Grey Life Syndrome. Let's give it an acronym–a pharmaceutical ploy to make a disease state sound familiar
and acceptable. Ahem. GLS is a state where we rehash what has happened in the past, lowering our self-esteem and
fearing what the future will bring. We don't believe life can get better, so we strive to make it tolerable.
We have plenty of dreams, but our fear that they are not possible (or practical) stops us from making plans to
achieve them. Being happy here and now is impossible because we are constantly thinking about what went on
before and what will happen next.
The heartbreak of GLS is that we never get to feel good. In fact, there is no reason that we cannot be
heathy, be happy, enjoy life, have good relationships, enjoy our family time, have abundance and beauty around
us, enjoy our work, and live in joy. Except that we don't.
What I am discovering with EFT clients who are willing to go the distance, is that the same process that
can take them from unmanageable, suppressed emotions to feeling okay, is the very process that can take them
from feeling okay to feeling happy.
When we use EFT to relieve emotional pain, we look to the experience that triggered the pain reaction.
(For details, see my free eBook, The EFT Quick-Start Method.) Using the trigger as a guide, we can trace it
back to events in the past, like a detective, looking for the core issue that is being triggered.
When we release the core issue with EFT, chances are the triggers collapse as well.
Likewise, if we want to deal with GLS, we examine how we are feeling, and trace those feelings back to
core events that made us feel unsafe or less than. These feelings have caused us to create a "safety net" of
stability. We don't want our expectations to be dashed like they were in the past, so we don't try, or at
least not very hard. Somewhere in our past, we made a decision like "I can't have what I want," so we avoid
situations that might get our hopes up.
By releasing the emotions that led to our decision, we come to a place where we can reverse that decision.
However, to move forward on the emotional scale, at some point we have to stop focusing on what is wrong
with us and start focusing on what is right with us. EFT can be helpful here as well.

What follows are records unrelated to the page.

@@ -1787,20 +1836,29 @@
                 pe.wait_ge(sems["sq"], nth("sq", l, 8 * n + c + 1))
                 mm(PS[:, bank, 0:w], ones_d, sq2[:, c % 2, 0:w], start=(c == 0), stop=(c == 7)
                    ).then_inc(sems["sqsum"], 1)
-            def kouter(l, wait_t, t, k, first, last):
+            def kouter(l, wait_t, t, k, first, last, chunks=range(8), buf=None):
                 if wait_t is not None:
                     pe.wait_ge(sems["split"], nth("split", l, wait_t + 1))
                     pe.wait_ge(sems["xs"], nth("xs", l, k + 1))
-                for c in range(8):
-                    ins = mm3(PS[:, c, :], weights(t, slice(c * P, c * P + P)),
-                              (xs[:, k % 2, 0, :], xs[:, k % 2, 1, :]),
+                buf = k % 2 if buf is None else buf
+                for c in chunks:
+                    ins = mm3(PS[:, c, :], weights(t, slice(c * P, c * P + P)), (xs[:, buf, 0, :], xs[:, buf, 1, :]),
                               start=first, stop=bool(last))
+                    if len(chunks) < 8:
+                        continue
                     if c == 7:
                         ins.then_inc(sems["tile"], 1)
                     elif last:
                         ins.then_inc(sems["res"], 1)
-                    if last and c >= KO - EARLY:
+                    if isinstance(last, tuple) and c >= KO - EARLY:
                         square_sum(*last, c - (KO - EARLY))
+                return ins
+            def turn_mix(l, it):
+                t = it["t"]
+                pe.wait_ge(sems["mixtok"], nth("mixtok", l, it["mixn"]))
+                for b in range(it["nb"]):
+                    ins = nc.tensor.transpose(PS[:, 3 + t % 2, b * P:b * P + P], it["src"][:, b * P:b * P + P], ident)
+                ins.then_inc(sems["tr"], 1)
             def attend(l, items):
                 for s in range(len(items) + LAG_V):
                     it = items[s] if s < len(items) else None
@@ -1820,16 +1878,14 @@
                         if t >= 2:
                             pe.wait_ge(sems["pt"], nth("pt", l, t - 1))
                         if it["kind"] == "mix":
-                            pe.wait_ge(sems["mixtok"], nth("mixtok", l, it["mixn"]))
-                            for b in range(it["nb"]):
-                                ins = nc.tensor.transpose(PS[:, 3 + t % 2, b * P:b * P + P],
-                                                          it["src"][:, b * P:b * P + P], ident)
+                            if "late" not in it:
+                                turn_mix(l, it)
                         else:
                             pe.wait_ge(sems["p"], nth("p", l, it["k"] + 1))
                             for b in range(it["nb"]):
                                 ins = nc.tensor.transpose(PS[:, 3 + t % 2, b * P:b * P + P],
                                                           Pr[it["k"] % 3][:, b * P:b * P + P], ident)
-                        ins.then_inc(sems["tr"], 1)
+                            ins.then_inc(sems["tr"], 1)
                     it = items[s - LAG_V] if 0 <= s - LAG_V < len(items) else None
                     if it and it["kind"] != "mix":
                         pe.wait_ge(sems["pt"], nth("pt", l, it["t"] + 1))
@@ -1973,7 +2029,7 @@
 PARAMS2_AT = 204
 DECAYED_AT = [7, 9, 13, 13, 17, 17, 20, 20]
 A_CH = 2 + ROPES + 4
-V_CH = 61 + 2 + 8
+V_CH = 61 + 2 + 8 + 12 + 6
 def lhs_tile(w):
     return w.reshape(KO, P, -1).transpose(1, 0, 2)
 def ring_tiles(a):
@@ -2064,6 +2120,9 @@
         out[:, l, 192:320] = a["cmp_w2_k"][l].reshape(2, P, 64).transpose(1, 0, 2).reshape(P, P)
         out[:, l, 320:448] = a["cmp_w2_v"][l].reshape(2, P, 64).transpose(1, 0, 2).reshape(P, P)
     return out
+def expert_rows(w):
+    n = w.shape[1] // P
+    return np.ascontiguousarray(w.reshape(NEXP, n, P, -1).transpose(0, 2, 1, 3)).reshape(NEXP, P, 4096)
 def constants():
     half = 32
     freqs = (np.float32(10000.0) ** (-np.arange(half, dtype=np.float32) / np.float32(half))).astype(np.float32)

Dr. Pat Carrington has created a powerful EFT exercise called the "Choices Technique." The idea of the
technique is that you take one of your core beliefs or decisions that no longer supports you, and change
it into a belief that does. (Again, if you are unfamiliar with the EFT tapping process, please download my
free 15-page eBook, The EFT Quick-Start Method.)
The first step is to take our core belief and transform it into a statement that is more supportive.
For example, if we believe:
Working hard and suffering is virtuous
we can transform it to:
Life flows easily when I am happy and in tune with God
(or the Universe, or whatever feels right for you).
This gives us the basis for our set-up phrase, which is a combination of our past belief and our new choice.
We would use this set-up phrase while tapping on our karate chop point:
Even though I believed that working hard and suffering was virtuous,
I now choose to believe that life flows easily when I am happy and in tune with God.
Then the tapping sequence is done in three rounds. In the first round, we tap on the negative statement to
release the emotions associated with it.
I believed that working hard and suffering was virtuous.
In the second round, we tap on the new choice to establish it in our consciousness.
I now choose to believe that life flows easily when I am happy and in tune with God.
In the third round, you alternate. For instance, tap on the eyebrow with
I believed that working hard and suffering was virtuous.
Then tap on the side of the eye with
I choose to believe that life flows easily when I am happy and in tune with God.
It is important to have an even number of tapping points so that you always end on the positive choice
statement.
We don't have to live with Grey Life Syndrome. We don't have to settle for feeling okay. We are allowed to
be happy. We are allowed to have things we want. We are allowed to live our dreams.
...That is, if, at some point, we decide to do something about it.